Twee avonden heb ik afgelopen week vanuit een soort beroepsdeformatie van het eerste naar het tweede naar het derde voetbalprogramma zitten zappen.
Ieder zijn hobby, maar ik heb alweer helemaal genoeg van dat oeverloze geouwehoer. Wedstrijden wil ik nog wel zien, maar voor dat gemauw pas ik. Mijn pratende collega’s – die irritante zeurpiet Maalderink voorop – zijn erg, de spelers de overtreffende trap van onecht en gemaakt.
Als er een aan het woord komt, krijg ik jeuk, kromme tenen en een ziekmakende heimwee naar Berry van Aerle. Waren ze, net als Berry, allemaal maar honderd procent zichzelf, in plaats van marionetten op schoot bij die buiksprekende mediatrainers van de KNVB.

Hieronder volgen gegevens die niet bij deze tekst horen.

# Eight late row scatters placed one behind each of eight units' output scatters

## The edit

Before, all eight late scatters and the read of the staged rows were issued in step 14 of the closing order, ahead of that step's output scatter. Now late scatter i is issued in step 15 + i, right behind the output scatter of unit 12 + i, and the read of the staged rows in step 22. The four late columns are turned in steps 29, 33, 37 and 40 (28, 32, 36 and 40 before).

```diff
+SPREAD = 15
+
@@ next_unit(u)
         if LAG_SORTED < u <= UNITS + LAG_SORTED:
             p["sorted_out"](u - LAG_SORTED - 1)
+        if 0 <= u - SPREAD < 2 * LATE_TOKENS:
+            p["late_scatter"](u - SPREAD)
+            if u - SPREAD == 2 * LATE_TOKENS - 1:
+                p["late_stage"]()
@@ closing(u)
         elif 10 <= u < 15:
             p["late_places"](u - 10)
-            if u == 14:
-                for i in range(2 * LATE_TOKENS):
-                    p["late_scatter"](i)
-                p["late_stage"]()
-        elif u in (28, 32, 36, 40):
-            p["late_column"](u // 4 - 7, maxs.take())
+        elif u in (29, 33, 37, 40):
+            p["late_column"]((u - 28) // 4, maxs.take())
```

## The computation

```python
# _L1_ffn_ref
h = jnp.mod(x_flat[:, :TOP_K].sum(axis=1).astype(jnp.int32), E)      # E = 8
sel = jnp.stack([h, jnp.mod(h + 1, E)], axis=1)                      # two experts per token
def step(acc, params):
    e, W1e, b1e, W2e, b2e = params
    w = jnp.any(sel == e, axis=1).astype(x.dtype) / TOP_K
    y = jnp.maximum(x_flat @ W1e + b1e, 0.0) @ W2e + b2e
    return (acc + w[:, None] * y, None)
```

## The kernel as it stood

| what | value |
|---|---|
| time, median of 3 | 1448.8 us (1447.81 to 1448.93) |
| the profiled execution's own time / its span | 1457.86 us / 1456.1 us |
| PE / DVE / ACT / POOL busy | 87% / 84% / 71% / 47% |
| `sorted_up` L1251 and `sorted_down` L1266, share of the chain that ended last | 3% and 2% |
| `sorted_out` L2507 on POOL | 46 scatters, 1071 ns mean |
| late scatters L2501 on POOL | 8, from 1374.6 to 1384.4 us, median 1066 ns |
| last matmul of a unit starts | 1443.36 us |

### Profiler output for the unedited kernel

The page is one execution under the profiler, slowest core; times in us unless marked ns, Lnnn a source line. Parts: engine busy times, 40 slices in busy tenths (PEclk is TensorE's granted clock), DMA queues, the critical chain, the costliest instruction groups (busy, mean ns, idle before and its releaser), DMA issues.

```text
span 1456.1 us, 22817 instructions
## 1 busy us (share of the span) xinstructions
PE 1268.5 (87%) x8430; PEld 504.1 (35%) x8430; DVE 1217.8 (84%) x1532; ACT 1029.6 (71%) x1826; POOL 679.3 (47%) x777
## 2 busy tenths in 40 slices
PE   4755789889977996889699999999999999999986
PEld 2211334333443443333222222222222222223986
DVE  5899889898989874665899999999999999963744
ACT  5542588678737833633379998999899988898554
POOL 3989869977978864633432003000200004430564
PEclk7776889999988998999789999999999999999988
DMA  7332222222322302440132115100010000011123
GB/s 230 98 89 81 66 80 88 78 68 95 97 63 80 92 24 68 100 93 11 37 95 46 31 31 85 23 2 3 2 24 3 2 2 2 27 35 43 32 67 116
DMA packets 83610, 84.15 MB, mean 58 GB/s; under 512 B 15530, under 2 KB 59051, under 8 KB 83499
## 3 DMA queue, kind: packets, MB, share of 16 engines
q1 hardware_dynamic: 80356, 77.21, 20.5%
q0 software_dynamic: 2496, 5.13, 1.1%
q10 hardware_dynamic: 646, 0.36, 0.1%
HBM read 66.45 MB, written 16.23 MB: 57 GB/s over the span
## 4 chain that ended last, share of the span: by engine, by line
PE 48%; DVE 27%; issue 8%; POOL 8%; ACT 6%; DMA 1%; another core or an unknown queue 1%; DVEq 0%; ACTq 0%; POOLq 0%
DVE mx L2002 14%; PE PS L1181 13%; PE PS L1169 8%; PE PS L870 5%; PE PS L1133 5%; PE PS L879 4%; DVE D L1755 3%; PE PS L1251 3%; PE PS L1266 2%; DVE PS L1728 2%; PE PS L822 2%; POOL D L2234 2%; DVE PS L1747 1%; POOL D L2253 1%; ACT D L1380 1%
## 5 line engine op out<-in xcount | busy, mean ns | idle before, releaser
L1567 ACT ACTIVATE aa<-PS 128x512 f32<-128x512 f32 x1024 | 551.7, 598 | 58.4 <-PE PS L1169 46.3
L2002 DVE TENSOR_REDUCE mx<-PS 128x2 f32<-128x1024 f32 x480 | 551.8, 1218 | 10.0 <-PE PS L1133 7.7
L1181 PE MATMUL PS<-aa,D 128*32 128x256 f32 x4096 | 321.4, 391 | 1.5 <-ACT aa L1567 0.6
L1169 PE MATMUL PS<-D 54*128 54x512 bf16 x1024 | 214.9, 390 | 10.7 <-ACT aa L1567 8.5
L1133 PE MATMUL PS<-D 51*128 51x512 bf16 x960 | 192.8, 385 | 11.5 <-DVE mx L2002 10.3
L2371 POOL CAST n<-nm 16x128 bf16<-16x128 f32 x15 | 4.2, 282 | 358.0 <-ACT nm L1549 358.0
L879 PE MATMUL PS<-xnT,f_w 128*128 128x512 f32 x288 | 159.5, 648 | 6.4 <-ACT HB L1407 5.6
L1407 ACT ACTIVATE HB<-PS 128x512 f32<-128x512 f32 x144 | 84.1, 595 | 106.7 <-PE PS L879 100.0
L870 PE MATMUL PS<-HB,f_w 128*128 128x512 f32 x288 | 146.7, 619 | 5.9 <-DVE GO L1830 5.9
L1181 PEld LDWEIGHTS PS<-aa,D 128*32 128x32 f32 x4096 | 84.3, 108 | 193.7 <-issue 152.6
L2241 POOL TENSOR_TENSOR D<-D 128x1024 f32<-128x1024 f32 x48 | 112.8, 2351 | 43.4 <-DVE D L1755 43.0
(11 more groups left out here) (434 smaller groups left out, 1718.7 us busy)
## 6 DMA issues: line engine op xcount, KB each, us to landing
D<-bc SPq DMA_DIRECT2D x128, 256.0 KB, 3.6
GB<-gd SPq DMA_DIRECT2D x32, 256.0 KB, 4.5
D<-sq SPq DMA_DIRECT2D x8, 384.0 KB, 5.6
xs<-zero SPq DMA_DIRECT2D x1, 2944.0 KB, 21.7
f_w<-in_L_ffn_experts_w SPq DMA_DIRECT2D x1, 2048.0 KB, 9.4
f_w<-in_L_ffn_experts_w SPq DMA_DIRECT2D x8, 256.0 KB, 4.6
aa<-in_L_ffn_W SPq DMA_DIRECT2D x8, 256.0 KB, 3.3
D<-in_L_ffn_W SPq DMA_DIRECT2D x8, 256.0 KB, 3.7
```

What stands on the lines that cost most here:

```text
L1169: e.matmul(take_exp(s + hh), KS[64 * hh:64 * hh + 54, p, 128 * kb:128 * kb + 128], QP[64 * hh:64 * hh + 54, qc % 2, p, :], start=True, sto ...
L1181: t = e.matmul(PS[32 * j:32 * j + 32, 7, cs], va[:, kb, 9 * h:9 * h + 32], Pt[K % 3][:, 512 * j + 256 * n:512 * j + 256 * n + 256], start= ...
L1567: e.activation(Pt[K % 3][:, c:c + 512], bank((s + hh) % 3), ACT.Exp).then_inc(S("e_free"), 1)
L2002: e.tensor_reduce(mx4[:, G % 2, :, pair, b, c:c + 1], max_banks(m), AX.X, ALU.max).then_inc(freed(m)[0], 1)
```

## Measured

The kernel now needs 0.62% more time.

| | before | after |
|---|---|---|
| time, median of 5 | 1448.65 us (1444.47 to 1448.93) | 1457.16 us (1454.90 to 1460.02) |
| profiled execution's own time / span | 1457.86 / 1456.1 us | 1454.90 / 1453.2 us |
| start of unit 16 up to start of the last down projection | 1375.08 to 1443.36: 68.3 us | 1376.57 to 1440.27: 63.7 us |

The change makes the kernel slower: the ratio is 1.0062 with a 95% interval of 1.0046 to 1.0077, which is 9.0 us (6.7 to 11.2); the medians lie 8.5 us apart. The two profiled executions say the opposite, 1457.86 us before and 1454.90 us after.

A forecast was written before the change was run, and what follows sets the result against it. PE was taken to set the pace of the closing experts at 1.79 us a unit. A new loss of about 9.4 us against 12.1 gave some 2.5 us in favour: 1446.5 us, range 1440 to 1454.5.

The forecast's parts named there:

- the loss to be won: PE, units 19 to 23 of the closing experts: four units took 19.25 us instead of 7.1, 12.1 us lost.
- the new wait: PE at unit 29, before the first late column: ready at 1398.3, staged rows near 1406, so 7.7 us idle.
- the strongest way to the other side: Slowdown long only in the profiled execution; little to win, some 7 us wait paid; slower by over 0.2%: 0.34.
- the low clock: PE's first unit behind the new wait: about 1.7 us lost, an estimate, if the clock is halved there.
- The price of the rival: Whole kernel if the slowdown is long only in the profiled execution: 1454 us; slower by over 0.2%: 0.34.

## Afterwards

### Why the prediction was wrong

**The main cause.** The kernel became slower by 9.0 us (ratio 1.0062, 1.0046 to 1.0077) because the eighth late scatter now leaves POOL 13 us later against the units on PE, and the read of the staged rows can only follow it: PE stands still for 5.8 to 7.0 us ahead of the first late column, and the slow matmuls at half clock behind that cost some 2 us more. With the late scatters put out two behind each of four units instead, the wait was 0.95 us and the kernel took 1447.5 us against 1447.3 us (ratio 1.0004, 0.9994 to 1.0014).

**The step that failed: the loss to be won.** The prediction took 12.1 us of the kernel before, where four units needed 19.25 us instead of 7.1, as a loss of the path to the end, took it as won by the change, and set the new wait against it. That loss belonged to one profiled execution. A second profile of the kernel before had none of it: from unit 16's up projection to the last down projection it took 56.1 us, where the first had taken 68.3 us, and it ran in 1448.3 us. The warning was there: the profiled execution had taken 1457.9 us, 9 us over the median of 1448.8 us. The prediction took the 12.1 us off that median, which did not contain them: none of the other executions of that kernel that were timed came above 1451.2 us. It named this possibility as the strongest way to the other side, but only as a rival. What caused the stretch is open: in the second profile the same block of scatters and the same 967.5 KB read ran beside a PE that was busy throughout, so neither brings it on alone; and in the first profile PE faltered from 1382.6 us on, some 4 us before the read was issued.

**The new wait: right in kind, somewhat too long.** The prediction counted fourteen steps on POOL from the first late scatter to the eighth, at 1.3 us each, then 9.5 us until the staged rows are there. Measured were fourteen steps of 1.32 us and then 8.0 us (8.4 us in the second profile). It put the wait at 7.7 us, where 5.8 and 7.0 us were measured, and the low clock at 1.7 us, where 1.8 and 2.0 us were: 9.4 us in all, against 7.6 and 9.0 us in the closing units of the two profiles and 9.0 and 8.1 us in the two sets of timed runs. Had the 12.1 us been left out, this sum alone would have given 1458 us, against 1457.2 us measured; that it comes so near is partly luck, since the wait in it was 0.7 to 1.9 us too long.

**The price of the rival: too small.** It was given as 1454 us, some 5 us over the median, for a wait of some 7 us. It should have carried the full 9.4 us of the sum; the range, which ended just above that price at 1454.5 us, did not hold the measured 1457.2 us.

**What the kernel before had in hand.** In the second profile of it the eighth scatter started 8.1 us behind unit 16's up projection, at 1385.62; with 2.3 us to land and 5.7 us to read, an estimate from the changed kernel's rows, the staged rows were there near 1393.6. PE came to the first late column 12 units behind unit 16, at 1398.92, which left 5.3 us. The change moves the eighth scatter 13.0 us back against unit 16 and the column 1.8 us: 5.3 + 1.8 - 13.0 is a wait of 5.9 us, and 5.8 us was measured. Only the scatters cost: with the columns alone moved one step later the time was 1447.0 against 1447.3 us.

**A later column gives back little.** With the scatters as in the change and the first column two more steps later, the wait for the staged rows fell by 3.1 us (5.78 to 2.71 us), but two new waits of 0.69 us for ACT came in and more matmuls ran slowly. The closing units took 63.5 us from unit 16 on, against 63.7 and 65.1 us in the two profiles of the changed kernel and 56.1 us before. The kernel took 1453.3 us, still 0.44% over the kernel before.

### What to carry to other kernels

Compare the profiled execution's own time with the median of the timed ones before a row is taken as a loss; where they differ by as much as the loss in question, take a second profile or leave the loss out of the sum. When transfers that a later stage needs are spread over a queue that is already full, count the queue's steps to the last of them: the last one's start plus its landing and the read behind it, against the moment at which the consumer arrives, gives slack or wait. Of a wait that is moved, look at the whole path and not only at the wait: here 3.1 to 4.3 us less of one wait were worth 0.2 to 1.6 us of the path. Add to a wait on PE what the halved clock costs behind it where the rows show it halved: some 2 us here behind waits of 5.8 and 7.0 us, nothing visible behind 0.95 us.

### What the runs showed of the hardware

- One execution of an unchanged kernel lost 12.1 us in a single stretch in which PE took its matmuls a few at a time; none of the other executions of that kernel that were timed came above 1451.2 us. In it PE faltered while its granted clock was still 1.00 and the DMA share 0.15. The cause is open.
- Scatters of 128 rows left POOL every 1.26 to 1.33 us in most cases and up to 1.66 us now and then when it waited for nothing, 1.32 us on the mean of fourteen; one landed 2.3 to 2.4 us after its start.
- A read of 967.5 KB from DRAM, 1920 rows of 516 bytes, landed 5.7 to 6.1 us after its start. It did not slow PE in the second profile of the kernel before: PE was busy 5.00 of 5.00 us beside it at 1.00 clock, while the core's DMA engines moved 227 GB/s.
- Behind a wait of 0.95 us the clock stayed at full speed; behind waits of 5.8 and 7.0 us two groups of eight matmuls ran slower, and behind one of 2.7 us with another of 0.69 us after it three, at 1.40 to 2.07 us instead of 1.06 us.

Ik hou voor altijd en eeuwig van Berry. Om die ene uitspraak, pardoes van onder zijn snor in de microfoon gebeten, na de zoveelste draak van een kwalificatieduel: ‘Het was kut.’

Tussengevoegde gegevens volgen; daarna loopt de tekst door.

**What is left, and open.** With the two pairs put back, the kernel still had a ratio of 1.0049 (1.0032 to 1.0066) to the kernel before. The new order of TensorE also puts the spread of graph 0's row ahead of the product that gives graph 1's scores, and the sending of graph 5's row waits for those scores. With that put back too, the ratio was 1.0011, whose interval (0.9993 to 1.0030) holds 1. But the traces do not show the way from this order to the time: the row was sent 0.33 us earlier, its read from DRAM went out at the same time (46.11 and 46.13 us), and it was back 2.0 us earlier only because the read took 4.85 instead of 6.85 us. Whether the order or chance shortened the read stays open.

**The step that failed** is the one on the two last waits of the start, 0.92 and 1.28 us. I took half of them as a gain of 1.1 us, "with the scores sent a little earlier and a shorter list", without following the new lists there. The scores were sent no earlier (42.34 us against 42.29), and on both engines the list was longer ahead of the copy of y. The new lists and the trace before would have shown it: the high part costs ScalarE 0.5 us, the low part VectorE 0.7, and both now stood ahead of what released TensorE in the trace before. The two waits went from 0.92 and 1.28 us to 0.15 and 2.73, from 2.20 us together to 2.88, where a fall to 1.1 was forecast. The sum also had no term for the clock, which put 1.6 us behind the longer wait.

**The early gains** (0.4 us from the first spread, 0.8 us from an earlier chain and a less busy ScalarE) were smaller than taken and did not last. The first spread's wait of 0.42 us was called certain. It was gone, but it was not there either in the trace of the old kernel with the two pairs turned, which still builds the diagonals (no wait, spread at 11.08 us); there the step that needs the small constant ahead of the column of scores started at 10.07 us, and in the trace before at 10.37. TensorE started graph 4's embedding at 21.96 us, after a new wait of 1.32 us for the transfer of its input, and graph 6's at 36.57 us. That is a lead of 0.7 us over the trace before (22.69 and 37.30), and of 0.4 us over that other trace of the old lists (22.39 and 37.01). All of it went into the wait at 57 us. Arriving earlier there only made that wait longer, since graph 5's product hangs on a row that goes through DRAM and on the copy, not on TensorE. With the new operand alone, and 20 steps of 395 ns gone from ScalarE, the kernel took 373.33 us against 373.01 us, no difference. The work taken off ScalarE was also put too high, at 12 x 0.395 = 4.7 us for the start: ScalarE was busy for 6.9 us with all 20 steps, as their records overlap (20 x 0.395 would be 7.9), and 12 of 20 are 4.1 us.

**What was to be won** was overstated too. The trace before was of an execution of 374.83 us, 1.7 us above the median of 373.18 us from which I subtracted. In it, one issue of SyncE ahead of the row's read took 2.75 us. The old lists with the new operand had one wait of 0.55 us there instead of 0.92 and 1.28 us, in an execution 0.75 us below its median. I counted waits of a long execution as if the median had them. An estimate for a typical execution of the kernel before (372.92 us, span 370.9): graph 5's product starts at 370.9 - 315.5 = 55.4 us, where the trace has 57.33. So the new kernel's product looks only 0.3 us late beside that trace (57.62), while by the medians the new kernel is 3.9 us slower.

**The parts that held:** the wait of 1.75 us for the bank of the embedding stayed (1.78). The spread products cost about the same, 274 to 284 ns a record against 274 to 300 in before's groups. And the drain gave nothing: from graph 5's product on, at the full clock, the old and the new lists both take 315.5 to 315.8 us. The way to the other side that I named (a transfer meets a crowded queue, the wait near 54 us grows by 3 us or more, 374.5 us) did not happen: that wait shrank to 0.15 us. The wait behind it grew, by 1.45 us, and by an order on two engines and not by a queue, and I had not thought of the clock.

Ik krijg er acuut nog veel meer heimwee van. Heimwee naar voetballers die gewoon zeiden wat ze dachten in plaats van op iedere vraag zorgvuldig de rituelen af te werken die erin gehamerd zijn op mediatrainingen. Fronsend, want het is wel erg moeilijk.
Hoe moest dat ook alweer? O ja: diep ademhalen, langzaam tot tien tellen, bedachtzaam naar boven kijken, de ogen langzaam richting interviewer, nog een keer ademhalen. Daarna rustig beginnen te praten, maar vooral niet veel zeggen. Twee goede antwoorden op iedere moeilijke vraag: ‘Dat zijn jouw woorden’ of ‘Dat zou ik zo niet willen zeggen’. Als die Maalderink of een van die andere kloothommels door blijven zeuren vooral niet kwaad worden. Nooit kwaad worden! Blijven glimlachen! Ook al proberen ze het bloed onder je nagels vandaan te halen, gewoon blijven glimlachen, en weer terug naar die twee goede antwoorden. Nou nog een keer.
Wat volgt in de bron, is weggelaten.